Ali Burhan Khan, Finance and Banking University Utara Malaysia

Thathira Siriphan, Songkhla Rajabhat University

Rarina Mookda, Songkhla Rajabhat University

Tunwarat Kongnun, Pibulsongkram Rajabhat University

Sudarat Rattanapong, Pibulsongkram Rajabhat University

Yusraw Omanee, Phuket Rajabhat University

Pinsuda Thonghom, University Utara Malaysia

Citation Information: Khan, A.B., Siriphan, T., Mookda, R., Kongnun, T., Rattanapong, S., Omanee, Y., & Thonghom, P. (2021). Impact of Global Financial Crisis 2008-09 and Global Oil Prices on the Economic Growth of Asean Countries: An Evidence from Driscoll-Kraay Standard Errors Regression. Academy of Accounting and Financial Studies Journal, 25(6), 1-11.

Abstract

The origin of the global financial crisis was advanced economies, but it put severe consequences on emerging economies. Therefore, in this paper, we attempt to analyze the impact of the Global Financial Crisis (GFC) 2008-09 on the economic growth of ASEAN countries. Besides, the current study also captured the impact of global oil prices on economic growth. An empirical investigation was performed with the help of Driscoll-Kraay standard errors regression. The study sample consists of 5-ASEAN countries (Indonesia, Malasia, Philippines, Singapore and Thailand) and covers the period 2001-2019. According to the results, GFC proved to be harmful to the economic growth of selected ASEAN countries. Notwithstanding, change in oil prices does not explain the economic growth. The current study has implications for policymakers of ASEAN that by considering the negative consequences of GFC, they should adopt an effective policy to tackle any such type of crisis in the future.

Keywords

Association of Southeast Asian Nations (ASEAN), Exports, Global Financial Crisis, Global Stock Index Performance, Oil Prices.

Introduction

The Global Financial Crisis (GFC), which resulted from the US subprime crisis in 2007, created a lack of trust among investors and dried up the global market (Merrouche & Nier, 2010). Due to such development, GFC translated into a liquidity crisis (Kawai, 2009). In 2008, this crisis spill-over the global economy and resulted in regulatory failures in many countries. The impact of GFC was felt by the whole world (Trihadmini & Falianty, 2020), and its consequences are still alive. These consequences also resulted in the sudden deterioration of wealth (Aamir & Shah, 2018).

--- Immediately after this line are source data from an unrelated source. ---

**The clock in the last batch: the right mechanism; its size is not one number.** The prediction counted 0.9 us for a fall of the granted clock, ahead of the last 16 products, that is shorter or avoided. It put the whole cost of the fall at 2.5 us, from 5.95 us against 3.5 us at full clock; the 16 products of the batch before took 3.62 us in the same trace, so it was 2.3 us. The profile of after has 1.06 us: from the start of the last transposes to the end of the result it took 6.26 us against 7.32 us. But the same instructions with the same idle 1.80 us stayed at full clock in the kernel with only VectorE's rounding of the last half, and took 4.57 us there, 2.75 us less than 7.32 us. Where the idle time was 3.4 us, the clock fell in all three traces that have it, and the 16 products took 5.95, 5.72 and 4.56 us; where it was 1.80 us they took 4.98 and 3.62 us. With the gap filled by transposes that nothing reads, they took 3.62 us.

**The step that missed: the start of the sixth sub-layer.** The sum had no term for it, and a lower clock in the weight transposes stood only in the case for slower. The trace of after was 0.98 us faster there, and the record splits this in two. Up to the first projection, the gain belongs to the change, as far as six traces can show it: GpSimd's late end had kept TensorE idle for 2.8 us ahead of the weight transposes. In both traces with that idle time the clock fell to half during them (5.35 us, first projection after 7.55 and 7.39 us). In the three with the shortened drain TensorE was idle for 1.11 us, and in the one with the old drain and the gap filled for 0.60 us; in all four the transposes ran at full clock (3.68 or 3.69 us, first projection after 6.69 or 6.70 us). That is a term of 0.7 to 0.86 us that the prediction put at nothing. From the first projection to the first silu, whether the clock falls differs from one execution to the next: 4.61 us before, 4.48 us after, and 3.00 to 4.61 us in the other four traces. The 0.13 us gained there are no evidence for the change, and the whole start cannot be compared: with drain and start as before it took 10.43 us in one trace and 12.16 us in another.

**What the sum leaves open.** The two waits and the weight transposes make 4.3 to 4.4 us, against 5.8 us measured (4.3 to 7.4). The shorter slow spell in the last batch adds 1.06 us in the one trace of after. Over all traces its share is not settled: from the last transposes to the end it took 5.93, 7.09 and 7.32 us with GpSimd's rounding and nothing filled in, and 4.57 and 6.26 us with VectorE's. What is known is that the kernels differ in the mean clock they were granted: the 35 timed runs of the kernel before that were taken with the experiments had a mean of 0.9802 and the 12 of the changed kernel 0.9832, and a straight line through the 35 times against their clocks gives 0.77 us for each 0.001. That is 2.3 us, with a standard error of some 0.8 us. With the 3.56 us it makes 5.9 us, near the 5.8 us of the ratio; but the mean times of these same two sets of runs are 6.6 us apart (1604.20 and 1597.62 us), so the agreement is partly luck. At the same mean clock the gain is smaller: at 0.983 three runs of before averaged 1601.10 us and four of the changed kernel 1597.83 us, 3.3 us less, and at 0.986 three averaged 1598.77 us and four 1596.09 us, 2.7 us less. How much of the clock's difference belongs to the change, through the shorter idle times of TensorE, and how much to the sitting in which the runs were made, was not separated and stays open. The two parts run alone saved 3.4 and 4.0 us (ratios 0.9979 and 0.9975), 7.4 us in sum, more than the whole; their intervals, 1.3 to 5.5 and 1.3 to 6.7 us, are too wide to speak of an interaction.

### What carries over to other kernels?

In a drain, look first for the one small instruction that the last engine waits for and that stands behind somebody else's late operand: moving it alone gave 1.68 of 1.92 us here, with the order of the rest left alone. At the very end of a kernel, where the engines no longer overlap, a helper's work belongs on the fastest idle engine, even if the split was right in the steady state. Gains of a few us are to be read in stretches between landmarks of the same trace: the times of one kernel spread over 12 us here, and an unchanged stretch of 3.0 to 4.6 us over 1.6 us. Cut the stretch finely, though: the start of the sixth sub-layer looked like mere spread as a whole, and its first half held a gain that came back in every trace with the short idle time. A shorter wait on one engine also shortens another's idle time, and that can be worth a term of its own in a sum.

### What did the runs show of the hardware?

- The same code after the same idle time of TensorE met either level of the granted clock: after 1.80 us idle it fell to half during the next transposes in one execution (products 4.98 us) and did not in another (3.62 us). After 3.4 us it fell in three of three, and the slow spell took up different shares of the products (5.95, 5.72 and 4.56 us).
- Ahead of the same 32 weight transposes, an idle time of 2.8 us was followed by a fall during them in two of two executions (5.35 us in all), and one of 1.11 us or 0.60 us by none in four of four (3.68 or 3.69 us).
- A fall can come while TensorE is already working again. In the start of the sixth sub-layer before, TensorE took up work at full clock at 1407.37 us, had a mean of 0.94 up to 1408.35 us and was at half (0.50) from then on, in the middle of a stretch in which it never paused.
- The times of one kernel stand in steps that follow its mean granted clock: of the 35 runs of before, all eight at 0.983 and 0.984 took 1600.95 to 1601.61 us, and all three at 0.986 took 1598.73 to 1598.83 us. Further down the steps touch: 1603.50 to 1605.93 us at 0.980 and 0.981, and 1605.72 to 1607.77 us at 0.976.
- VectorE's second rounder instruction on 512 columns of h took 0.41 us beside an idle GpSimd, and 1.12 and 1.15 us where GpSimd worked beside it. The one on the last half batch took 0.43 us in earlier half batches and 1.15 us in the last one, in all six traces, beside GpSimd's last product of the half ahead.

Even the group of ASEAN-4 countries (Indonesia, Malaysia, the Philippines and Thailand) is homogeneous, the impact of GFC on them was not uniform (Sangsubhan & Basri, 2012). There are various reasons for such varying effects. First, more open economies such as Malaysia and Thailand faced more significant trade shocks. Second, in Indonesia and the Philippines, countercyclical fiscal stimulus was more powerful and sustained for a more extended time. Third,  idiosyncratic factors pushed output down in Thailand and up in extended time. Third, idiosyncratic factors pushed output down in Thailand and up in Indonesia. For Thailand, these factors were natural disasters and political instability. In contrast, in Indonesia, these factors were fortuitously timed election spending and investment-friendly structural reforms. According to International Monetary Fund (2010), the total output of ASEAN-5 countries (Indonesia, Malaysia, Philippines, Thailand, and Vietnam) plummeted to 1.7 percent in 2009 from 4.5 percent in 2008. Among these countries, Indonesia’s economy showed much resilience against GFC and kept growing at around 4.5 percent during 2009. The credit goes to less dependence on trade and solid domestic demand.

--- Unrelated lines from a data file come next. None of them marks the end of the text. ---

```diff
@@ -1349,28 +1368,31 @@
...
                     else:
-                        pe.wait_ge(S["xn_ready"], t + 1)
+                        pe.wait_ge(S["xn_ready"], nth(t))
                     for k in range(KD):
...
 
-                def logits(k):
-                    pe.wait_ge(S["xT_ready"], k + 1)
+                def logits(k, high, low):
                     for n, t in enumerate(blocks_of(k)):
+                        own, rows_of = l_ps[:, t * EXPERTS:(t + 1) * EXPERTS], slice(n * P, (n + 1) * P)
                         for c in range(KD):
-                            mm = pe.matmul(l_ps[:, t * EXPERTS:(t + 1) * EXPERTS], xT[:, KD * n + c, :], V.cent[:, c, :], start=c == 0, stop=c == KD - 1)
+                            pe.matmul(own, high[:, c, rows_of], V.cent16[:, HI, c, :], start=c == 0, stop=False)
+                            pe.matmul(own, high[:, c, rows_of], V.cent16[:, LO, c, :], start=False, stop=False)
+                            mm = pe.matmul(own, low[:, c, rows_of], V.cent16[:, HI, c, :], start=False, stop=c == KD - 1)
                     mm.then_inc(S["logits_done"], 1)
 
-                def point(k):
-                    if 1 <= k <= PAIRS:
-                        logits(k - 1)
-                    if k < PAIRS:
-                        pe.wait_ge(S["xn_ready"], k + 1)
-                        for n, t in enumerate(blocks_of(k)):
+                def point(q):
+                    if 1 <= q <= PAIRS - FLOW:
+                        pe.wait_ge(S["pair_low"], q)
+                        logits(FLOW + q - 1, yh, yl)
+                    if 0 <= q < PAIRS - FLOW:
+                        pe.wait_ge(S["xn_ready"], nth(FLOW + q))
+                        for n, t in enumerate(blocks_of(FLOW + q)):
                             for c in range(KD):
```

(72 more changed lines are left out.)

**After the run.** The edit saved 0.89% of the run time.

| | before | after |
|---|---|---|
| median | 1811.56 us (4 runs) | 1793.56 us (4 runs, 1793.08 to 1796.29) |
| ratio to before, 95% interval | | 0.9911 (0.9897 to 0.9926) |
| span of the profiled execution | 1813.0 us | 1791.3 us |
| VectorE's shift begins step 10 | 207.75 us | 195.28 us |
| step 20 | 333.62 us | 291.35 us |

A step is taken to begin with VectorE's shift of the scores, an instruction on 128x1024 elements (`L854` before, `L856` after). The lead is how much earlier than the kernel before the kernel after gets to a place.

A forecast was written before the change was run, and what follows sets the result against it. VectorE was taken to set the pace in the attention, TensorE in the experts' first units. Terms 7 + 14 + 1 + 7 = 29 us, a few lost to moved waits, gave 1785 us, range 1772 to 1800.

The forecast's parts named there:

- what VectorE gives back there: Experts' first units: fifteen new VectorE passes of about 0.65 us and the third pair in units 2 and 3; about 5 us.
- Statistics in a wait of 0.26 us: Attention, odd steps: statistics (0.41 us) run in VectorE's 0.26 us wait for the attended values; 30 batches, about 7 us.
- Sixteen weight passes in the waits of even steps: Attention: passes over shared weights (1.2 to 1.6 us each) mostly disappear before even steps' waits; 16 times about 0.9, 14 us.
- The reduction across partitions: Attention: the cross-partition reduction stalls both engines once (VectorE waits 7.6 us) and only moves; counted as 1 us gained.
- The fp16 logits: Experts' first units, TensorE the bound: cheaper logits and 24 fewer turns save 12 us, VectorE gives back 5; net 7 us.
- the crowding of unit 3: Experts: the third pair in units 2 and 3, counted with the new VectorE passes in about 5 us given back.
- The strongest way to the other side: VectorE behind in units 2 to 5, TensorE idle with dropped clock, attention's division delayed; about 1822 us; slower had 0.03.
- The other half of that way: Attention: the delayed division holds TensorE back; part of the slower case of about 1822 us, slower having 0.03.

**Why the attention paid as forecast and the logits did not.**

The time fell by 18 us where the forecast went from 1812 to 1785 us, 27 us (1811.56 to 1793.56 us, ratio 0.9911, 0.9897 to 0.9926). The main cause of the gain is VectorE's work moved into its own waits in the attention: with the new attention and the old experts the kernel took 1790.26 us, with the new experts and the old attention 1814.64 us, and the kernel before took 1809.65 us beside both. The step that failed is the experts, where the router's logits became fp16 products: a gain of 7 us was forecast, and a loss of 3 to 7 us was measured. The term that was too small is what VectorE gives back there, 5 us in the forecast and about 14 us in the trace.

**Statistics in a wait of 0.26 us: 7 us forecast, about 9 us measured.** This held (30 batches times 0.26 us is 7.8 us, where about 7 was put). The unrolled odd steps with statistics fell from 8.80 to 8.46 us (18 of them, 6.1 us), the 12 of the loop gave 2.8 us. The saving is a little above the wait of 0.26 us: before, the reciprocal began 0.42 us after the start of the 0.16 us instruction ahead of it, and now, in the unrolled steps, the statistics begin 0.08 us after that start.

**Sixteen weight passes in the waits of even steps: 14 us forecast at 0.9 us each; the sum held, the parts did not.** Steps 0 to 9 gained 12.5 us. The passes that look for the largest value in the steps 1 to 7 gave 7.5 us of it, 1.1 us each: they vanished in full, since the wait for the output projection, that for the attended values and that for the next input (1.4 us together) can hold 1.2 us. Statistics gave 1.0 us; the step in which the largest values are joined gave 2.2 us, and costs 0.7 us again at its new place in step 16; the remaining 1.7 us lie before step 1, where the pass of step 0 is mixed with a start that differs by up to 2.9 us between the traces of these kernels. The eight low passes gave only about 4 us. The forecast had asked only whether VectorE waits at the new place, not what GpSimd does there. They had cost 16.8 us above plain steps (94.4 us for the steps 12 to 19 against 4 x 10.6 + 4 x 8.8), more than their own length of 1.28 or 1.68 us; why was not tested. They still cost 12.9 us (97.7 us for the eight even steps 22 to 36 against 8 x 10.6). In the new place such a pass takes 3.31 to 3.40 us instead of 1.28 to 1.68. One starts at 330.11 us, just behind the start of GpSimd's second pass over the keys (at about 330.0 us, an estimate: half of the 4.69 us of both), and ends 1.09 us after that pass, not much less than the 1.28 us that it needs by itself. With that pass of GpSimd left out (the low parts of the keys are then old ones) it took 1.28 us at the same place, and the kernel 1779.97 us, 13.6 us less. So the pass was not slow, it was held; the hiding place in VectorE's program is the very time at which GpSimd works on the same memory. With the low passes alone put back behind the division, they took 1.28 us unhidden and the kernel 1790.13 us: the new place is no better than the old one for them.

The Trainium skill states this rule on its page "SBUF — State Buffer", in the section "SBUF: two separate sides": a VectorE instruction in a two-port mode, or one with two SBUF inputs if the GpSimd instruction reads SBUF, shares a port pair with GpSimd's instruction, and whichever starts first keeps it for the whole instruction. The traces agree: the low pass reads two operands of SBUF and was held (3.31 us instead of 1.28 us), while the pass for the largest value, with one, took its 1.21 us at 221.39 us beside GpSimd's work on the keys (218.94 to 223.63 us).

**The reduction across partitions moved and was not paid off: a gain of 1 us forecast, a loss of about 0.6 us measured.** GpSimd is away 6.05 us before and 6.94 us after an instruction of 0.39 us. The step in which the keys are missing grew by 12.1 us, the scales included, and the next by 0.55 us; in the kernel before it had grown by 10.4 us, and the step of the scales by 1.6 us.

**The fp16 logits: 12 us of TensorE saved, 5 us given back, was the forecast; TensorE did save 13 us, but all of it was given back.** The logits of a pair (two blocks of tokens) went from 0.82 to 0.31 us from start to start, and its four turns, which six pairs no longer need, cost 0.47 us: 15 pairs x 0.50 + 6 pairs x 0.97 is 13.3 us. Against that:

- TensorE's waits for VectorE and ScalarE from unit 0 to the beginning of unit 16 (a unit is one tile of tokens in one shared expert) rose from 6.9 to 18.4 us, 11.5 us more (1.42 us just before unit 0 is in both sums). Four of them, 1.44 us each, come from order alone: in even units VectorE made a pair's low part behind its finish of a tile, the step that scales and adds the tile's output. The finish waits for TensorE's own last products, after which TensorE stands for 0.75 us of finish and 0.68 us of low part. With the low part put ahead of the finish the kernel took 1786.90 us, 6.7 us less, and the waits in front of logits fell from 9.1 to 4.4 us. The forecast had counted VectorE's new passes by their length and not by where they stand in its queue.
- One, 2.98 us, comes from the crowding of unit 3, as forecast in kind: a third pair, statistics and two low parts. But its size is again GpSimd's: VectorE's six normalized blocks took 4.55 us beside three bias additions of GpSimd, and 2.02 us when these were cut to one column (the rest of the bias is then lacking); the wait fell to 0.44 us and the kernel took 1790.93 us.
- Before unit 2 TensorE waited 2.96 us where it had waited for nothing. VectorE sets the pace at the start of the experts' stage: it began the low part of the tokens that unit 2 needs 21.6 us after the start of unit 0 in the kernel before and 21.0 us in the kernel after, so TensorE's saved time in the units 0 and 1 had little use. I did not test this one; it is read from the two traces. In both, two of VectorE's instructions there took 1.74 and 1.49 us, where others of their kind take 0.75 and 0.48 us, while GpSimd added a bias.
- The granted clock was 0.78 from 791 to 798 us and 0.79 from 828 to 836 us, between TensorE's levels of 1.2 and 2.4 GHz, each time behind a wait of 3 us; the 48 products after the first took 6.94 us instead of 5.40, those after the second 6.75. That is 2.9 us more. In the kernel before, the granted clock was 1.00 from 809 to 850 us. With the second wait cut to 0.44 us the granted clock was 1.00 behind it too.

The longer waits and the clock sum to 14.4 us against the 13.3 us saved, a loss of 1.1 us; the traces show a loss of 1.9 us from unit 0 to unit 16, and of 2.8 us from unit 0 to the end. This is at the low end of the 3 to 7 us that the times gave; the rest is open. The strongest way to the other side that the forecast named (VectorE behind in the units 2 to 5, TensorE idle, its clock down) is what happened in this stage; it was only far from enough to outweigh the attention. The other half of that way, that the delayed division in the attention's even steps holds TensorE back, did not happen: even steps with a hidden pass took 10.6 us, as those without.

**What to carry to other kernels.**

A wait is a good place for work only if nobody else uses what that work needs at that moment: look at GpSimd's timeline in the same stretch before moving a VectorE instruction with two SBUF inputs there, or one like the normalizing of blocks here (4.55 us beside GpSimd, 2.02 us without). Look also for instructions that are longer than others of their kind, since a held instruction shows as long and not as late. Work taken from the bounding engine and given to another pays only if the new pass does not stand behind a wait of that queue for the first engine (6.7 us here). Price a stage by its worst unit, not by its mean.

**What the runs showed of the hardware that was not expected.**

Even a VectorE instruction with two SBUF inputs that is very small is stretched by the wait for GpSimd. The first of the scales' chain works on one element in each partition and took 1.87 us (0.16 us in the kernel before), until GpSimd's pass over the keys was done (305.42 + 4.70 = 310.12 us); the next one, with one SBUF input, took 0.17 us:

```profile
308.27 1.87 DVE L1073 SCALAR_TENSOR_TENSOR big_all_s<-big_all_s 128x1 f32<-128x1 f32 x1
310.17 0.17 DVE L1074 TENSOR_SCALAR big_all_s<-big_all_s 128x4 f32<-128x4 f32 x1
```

Before the GFC, ASEAN nations grew at an annual rate of about 5 percent. As the GFC start, Thailand and Malaysia became the principal victim of GFC by having -7.2 percent and -6.4 percent change in real GDP from the third quarter of 2008 to the first quarter of 2009. The growth rate of the Philippines declined for just one quarter, whereas Indonesia’s did not face any decline. After the GFC, the growth rate difference among ASEAN countries become wider. As opposed to Indonesia’s 6.5 percent growth rate, Thailand just attained a 3 percent. By 2012, the Philippines managed to sustain pre GFC growth rate. Finally, Thailand faced the slowest growth rate after GFC. the overall trade growth of ASEAN nations during post covid period was below than expected (Kabir et al., 2018).

During the post GFC period, various factors played a crucial role in such wider difference in growth among ASEAN countries. The main factor was the size of external shocks (Isnawangsih et al., 2013). These shocks and magnitude of trade were different for different ASEAN countries. The transmission of these shocks to the domestic economy depended on the degree of financial development, the composition of exports, degree of trade openness, corporate and household balance sheets, and the banking sector’s strength. Notwithstanding, the role played by policymakers during the post-GFC period was also a matter of great importance. Notwithstanding, the ASEAN countries with more robust monetary and fiscal policies performed better after GFC.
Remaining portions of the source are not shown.